Volatility returned to the stock markets near the end of last week, seeing declines that we have not seen since March of this year. There were signs of this beginning with the topping patterns on the stock market charts on the 4 hour ( mainly the Russell 2000 which tends to lead the large US indices), this dramatically led to a major sell off on Thursday. We saw a roller coaster of a ride in markets on Friday, and this should have been expected given price action on Thursday. It was definitely one for the day traders and short sellers to pile in thinking this was the bear market most believe it should be.

My readers know that the bear market on all the US market indices were nullified with the rejection of the 61.8 fibonacci on the weekly chart, a zone of much importance as I highlighted in the past, and it did take us a few weeks to break through this on the S&P and the Dow. Just simple market structure. For a bear market, we needed a lower high to be confirmed and this did not happen. As previously mentioned, all time record highs were expected by me. This seems more like a pullback.

Now that is not to say this will be smooth sailing. There is one thing that can bring this market down: a black swan event. It would have to be so out of left field, that it would overwhelm the Federal Reserve’s trading desk, and those of the large banks. The media is saying that markets are moving down due to riots and protests, to the Fed’s dovish outlook, and also to the fact that a second wave of covid cases may hamper US economic recovery on the re-openings that are occurring.
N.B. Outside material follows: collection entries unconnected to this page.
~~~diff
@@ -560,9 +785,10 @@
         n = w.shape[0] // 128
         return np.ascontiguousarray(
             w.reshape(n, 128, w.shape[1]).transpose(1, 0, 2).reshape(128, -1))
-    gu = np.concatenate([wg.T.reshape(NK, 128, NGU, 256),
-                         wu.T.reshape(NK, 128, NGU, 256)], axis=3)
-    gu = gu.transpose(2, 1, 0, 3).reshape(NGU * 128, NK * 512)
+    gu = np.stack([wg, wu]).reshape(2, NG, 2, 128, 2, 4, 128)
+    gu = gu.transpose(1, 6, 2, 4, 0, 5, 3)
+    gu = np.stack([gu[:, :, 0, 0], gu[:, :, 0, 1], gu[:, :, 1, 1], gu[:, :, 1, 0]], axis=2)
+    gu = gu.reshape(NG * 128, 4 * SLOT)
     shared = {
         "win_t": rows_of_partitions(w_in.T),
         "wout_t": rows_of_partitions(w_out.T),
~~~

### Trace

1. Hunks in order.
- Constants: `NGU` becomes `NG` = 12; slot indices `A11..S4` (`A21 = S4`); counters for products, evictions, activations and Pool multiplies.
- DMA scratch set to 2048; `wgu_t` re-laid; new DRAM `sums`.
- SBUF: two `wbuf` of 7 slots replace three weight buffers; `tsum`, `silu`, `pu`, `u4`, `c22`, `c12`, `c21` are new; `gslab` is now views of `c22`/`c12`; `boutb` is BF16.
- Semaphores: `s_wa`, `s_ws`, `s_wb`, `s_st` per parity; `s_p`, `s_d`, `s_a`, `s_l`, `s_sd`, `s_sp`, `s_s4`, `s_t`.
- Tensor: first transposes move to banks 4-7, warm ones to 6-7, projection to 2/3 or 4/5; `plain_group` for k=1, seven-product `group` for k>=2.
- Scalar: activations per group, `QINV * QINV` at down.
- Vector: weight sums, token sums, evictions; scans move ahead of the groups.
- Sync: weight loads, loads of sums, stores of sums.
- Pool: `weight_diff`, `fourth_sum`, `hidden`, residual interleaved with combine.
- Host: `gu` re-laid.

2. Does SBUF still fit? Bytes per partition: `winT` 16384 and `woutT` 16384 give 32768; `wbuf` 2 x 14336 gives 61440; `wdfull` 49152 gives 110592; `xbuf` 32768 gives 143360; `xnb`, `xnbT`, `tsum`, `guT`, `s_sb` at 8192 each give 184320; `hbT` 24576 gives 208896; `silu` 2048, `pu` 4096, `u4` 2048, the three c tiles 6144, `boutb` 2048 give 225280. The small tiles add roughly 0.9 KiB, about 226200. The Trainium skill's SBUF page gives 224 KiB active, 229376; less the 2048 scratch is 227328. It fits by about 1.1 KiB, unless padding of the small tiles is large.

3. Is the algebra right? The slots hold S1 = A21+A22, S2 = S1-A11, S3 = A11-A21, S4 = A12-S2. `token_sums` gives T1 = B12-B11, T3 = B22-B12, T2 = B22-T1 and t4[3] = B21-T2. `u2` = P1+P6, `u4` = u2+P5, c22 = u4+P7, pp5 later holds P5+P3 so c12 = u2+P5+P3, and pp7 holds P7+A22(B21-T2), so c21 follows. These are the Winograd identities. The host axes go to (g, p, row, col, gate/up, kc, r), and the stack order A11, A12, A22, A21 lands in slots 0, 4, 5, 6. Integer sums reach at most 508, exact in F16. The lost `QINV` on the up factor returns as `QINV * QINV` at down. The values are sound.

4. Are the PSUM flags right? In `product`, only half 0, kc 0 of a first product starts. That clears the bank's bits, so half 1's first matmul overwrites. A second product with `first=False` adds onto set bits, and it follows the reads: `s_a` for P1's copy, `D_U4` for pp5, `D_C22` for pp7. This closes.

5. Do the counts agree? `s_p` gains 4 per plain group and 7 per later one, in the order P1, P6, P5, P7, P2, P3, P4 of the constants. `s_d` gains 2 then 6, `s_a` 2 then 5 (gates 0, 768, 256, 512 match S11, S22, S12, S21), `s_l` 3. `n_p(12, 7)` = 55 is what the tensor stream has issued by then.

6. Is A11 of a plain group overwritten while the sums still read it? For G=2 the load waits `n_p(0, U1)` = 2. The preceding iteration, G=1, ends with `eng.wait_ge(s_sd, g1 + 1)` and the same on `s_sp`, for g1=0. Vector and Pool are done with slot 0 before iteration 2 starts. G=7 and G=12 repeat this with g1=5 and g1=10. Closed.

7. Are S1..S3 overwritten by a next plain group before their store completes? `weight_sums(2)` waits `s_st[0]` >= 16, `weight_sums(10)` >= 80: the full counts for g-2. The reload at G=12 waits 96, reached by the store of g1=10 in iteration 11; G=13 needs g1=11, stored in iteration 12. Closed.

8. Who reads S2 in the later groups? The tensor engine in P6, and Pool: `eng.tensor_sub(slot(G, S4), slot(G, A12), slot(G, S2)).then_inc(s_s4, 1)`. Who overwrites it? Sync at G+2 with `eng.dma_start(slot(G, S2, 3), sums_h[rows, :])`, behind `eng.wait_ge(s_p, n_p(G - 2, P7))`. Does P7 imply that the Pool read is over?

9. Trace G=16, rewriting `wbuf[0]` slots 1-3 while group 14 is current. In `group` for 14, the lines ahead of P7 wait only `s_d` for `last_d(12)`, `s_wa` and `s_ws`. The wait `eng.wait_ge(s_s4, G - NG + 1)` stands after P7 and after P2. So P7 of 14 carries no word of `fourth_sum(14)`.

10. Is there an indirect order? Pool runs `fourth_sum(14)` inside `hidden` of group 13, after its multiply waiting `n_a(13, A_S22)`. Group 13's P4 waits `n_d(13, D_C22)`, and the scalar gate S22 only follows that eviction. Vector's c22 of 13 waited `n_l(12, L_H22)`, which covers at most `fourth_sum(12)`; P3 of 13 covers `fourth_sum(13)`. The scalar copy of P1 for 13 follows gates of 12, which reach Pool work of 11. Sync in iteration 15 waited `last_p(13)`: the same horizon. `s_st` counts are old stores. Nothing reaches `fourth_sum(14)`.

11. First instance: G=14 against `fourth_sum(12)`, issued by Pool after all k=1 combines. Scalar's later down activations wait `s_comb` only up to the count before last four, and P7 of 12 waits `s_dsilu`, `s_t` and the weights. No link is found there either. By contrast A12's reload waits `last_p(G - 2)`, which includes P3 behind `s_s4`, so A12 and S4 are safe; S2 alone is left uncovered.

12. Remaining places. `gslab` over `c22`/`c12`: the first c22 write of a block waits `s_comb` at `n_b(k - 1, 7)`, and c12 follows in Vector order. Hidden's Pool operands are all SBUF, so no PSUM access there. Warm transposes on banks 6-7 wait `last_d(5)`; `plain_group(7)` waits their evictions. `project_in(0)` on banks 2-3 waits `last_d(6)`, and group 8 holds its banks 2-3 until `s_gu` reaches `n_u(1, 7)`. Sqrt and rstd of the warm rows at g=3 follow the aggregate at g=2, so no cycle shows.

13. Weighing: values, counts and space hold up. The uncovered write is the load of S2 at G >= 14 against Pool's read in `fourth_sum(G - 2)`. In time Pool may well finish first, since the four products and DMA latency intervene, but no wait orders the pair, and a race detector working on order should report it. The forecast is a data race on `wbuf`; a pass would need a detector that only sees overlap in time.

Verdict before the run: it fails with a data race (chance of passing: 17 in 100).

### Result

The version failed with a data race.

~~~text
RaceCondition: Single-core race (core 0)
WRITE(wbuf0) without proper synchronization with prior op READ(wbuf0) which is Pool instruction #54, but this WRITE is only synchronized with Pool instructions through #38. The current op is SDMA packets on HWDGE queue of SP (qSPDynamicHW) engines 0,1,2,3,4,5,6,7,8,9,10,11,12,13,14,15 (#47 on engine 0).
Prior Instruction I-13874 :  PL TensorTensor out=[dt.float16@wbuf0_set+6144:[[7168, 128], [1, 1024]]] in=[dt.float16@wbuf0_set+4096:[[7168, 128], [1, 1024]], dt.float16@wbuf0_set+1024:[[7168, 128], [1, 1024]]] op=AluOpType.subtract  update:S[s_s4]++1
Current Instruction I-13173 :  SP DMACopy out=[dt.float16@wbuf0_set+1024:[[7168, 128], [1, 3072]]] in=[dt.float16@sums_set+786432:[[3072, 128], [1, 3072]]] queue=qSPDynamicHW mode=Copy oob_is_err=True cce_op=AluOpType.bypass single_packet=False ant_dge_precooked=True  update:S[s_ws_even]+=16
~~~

I want to remind my readers that the real economy and the stock markets are entirely two different entities. This market has shrugged off a pandemic, great recession like unemployment, millions of layoffs and record breaking economic data. It seems like the buy the dip and stonks days are back. Rationality is out the window: Tesla breaching $1000 per share, Chesapeake Energy going from $15 to $70 then back to $16 dollars, and Hertz getting a bid are all signs of this. Markets are the only pace to go for yield. For real yield.


Let us look at the Fed’s words. Was anyone expecting Fed chair Powell to say the economy is recovering after that unexpected jobs data? Many know that the Fed cannot normalize given all this new debt that has been issued. Do not forget the fiscal side too. Governments want low interest rates to service all this new debt especially when tax revenues will be low or non-existent. Low interest rates are here to stay for a long time. Powell is telling us at least through to 2022. In my opinion negative rates are coming, but as we know, these do not work. The Keynesians argue that negative rates do not work in Europe and Japan not because of the policy, but due to the fact rates were not cut deep into the negative enough, and not enough money was printed. Digital money is seen as the solution as it would force people to keep their money in banks and therefore pay the banks. The Keynesians think this would force people to spend money to create inflation and growth. You must punish the savers.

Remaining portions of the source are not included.